On the question of the importance of translocation of lions, it is a safety net. You do not keep all your eggs in one basket. The lions have gone through what is called a genetic bottleneck. In the late 1800s and early 1900s, the lion population was estimated to be close to extinction. The lions have made a remarkable comeback; we need to acknowledge how successful we have been in conserving the lions. But if all your lions are in one place, they are prone to being wiped out by a disease outbreak. For example, the Serengeti Mara ecosystem in 1994 had 3000 lions, and canine distemper and babesiosis wiped out 1000 lions. That is what happened in 2018 in India; 3 dozen lions died in a matter of days. 3 other dozens of lions were taken into captivity, those lions are still in captivity. They have been lost to the wild population, and lions are continuing to die. We do not want to tempt fate. It is very unlikely that the same outbreak would happen if lions were in two places instead of one.
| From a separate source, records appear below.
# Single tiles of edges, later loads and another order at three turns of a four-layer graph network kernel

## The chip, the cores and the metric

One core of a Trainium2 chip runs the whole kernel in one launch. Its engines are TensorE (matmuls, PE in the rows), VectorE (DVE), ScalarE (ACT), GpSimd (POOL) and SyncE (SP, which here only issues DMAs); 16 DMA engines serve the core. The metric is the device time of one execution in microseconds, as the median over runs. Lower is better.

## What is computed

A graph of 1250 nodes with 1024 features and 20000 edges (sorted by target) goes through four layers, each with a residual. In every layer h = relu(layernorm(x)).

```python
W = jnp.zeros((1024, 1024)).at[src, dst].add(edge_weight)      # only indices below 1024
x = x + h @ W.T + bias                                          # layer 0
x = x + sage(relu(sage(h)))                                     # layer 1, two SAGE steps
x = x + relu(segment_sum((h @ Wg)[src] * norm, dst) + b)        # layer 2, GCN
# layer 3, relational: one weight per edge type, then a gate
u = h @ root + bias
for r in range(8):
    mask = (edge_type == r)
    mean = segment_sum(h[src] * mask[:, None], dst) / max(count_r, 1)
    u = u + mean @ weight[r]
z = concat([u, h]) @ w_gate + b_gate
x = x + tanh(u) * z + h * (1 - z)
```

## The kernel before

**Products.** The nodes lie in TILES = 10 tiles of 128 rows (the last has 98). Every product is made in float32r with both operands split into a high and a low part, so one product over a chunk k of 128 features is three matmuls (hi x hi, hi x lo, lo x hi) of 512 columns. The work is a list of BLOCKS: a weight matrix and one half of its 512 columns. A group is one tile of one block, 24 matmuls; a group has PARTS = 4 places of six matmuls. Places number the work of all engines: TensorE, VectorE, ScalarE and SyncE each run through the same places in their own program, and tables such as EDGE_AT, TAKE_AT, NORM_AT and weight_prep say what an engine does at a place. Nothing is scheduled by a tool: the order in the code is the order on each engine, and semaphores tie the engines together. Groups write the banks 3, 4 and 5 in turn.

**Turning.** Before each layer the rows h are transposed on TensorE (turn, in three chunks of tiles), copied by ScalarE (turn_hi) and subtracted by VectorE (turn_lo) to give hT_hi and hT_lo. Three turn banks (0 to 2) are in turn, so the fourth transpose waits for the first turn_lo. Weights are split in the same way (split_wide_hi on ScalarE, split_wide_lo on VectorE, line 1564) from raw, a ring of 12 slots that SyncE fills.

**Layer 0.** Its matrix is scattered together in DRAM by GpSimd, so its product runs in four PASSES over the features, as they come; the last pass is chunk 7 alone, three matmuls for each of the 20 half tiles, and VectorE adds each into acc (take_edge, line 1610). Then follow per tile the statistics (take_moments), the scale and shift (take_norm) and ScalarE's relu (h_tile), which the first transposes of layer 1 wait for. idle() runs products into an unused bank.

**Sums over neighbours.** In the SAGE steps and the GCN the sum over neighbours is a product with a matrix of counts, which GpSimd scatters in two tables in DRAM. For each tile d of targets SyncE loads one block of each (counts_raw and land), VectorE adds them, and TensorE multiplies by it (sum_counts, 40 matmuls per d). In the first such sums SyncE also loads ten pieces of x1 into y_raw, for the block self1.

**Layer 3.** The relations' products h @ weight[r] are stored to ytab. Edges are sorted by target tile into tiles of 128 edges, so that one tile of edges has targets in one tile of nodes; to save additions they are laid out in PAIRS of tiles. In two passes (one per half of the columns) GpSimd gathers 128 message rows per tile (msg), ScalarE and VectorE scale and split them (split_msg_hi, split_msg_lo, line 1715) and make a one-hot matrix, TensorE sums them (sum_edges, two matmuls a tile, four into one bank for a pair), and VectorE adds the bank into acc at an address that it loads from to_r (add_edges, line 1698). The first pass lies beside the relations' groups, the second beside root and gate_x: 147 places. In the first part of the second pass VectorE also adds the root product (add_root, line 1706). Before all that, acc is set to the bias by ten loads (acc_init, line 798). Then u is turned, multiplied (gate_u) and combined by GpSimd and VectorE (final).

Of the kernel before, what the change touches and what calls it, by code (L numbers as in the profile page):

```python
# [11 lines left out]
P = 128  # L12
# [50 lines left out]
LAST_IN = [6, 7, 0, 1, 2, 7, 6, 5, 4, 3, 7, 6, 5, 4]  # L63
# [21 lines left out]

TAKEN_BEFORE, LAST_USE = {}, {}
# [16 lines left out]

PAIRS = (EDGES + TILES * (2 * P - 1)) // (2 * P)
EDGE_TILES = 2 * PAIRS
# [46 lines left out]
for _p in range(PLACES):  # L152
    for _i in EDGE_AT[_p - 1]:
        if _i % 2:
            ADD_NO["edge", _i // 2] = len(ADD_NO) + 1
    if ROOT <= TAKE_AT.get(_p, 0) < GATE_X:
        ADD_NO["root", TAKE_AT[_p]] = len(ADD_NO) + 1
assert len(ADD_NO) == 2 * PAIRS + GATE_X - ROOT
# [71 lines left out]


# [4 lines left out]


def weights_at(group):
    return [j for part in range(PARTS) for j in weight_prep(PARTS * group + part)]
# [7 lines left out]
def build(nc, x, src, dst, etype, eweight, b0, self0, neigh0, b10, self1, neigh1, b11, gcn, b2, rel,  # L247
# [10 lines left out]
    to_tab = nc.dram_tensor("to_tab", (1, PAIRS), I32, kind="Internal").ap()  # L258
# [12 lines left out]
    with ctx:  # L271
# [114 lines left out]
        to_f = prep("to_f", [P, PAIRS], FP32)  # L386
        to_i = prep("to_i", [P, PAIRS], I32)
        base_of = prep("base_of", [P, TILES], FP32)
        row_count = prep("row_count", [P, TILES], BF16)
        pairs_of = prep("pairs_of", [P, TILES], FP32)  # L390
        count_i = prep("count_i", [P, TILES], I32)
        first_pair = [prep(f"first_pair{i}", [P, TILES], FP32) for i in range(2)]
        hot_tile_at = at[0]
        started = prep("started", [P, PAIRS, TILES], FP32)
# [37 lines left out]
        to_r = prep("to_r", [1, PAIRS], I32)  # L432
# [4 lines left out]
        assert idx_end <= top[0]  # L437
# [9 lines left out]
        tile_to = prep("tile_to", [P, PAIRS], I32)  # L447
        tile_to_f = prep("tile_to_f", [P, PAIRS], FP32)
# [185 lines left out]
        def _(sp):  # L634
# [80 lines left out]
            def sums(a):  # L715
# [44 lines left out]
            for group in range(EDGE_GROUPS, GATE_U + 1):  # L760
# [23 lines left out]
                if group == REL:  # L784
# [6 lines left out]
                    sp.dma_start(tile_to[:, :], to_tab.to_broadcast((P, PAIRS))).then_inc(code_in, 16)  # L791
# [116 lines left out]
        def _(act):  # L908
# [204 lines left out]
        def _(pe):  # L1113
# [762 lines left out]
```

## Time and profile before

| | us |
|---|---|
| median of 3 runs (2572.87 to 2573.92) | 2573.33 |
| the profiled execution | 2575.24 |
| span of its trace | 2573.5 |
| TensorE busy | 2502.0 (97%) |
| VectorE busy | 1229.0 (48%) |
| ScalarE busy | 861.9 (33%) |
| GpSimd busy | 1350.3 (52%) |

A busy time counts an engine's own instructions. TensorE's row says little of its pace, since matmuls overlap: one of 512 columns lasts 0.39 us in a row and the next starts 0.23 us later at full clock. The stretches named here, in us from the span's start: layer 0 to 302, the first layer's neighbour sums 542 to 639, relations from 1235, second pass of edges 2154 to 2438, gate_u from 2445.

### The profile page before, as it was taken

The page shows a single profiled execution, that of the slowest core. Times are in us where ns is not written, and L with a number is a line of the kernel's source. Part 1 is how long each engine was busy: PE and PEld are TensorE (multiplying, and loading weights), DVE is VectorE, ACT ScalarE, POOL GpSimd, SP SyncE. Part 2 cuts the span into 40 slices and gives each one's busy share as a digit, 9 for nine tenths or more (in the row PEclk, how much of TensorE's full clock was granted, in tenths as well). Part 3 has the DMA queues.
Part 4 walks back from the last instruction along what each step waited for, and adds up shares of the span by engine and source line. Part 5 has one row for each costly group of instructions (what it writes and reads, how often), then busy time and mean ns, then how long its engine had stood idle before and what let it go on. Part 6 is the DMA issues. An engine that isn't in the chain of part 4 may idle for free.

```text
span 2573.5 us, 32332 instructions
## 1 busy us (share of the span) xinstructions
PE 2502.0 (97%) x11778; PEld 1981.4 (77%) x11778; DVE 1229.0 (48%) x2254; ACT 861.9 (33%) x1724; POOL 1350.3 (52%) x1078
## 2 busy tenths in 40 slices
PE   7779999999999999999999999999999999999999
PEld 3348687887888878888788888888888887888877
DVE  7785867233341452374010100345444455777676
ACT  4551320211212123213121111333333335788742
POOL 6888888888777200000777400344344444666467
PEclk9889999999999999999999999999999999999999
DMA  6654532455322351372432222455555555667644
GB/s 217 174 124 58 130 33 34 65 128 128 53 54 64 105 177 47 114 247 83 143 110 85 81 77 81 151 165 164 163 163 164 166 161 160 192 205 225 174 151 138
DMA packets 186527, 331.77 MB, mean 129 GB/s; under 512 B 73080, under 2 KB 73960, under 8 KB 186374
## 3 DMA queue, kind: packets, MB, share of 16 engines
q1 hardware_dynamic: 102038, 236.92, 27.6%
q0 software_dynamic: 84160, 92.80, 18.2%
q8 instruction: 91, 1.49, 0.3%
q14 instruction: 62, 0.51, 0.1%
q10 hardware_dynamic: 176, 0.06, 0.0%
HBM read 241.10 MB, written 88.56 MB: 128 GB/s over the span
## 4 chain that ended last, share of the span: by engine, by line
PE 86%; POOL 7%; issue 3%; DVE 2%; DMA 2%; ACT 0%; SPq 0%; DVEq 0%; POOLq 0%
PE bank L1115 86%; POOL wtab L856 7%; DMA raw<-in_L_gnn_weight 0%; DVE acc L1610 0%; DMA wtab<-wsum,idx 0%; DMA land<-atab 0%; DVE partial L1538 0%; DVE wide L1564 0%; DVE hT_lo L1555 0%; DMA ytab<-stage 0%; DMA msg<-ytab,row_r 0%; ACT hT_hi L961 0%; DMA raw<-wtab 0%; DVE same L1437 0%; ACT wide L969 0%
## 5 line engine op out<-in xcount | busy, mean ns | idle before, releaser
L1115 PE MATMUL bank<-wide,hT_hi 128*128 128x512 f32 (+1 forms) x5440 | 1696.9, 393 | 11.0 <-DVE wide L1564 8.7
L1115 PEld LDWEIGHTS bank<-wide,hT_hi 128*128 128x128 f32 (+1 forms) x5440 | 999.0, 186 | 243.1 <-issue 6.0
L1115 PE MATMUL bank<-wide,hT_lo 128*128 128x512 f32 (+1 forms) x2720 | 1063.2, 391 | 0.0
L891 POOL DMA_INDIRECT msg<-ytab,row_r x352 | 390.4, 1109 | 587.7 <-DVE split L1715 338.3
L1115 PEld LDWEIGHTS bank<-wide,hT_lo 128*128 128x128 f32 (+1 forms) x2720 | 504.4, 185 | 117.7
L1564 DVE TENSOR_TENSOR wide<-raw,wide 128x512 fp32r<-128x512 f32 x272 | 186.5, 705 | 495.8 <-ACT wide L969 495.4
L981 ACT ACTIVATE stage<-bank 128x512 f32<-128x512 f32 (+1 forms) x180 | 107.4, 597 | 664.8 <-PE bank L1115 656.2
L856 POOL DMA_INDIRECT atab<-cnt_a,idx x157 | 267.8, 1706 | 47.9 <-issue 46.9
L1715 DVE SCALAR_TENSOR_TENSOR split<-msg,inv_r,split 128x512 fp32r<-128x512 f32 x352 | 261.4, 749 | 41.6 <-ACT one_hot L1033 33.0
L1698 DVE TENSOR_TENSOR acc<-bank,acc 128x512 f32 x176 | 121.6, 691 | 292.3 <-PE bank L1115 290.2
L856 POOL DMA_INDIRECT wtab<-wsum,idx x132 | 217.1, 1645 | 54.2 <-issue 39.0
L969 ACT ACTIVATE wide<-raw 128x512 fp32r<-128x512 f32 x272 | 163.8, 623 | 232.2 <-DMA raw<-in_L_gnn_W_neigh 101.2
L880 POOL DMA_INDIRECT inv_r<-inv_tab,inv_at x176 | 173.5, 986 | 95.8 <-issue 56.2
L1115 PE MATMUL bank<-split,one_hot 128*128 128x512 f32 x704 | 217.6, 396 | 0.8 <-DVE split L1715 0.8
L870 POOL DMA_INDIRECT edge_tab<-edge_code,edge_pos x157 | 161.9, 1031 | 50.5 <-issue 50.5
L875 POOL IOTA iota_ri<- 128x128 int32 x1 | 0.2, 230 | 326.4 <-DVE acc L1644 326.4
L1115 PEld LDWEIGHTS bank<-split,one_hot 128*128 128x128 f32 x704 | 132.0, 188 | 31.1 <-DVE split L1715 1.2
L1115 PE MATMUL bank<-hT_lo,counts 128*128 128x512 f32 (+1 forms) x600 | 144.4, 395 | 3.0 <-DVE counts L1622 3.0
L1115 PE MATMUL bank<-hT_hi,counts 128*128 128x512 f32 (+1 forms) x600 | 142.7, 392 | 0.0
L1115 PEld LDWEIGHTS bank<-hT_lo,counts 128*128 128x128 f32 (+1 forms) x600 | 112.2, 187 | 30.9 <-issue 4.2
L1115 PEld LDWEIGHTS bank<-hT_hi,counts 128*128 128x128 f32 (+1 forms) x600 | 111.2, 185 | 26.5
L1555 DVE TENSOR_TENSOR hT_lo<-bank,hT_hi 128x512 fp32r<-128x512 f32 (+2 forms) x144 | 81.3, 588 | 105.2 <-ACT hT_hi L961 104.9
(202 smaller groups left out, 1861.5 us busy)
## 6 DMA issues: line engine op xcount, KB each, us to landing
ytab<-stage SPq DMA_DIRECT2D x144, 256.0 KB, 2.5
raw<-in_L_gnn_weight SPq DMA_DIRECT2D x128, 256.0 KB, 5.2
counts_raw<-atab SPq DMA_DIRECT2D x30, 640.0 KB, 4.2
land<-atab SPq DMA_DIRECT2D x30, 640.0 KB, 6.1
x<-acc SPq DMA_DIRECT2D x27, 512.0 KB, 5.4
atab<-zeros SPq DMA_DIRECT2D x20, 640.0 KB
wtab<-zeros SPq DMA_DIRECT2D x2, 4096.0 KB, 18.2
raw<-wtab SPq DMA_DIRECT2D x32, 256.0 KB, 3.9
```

“If Kuno is good enough for African Cheetahs, it is definitely good enough for our own neighbouring (Asiatic) Lions to come from (Gujarat).”
– Dr. Ravi Chellam
Question – We have been looking at the cheetah project from the perspective of whether the cheetahs survive or whether Kuno is an appropriate site. But what is the effect of introducing a foreign species into India and its impact on the native species and the biodiversity?
It will have an impact, but the impact will not be visual. What I mean is that it is not going to impact large vertebrates or something that you can see; it will happen at the microbial level. It could be the bacteria they carry, the diseases they carry, or the diseases they get in India. I suspect some of the deaths in July were due to a disease the African cheetahs were not exposed to prior to coming here.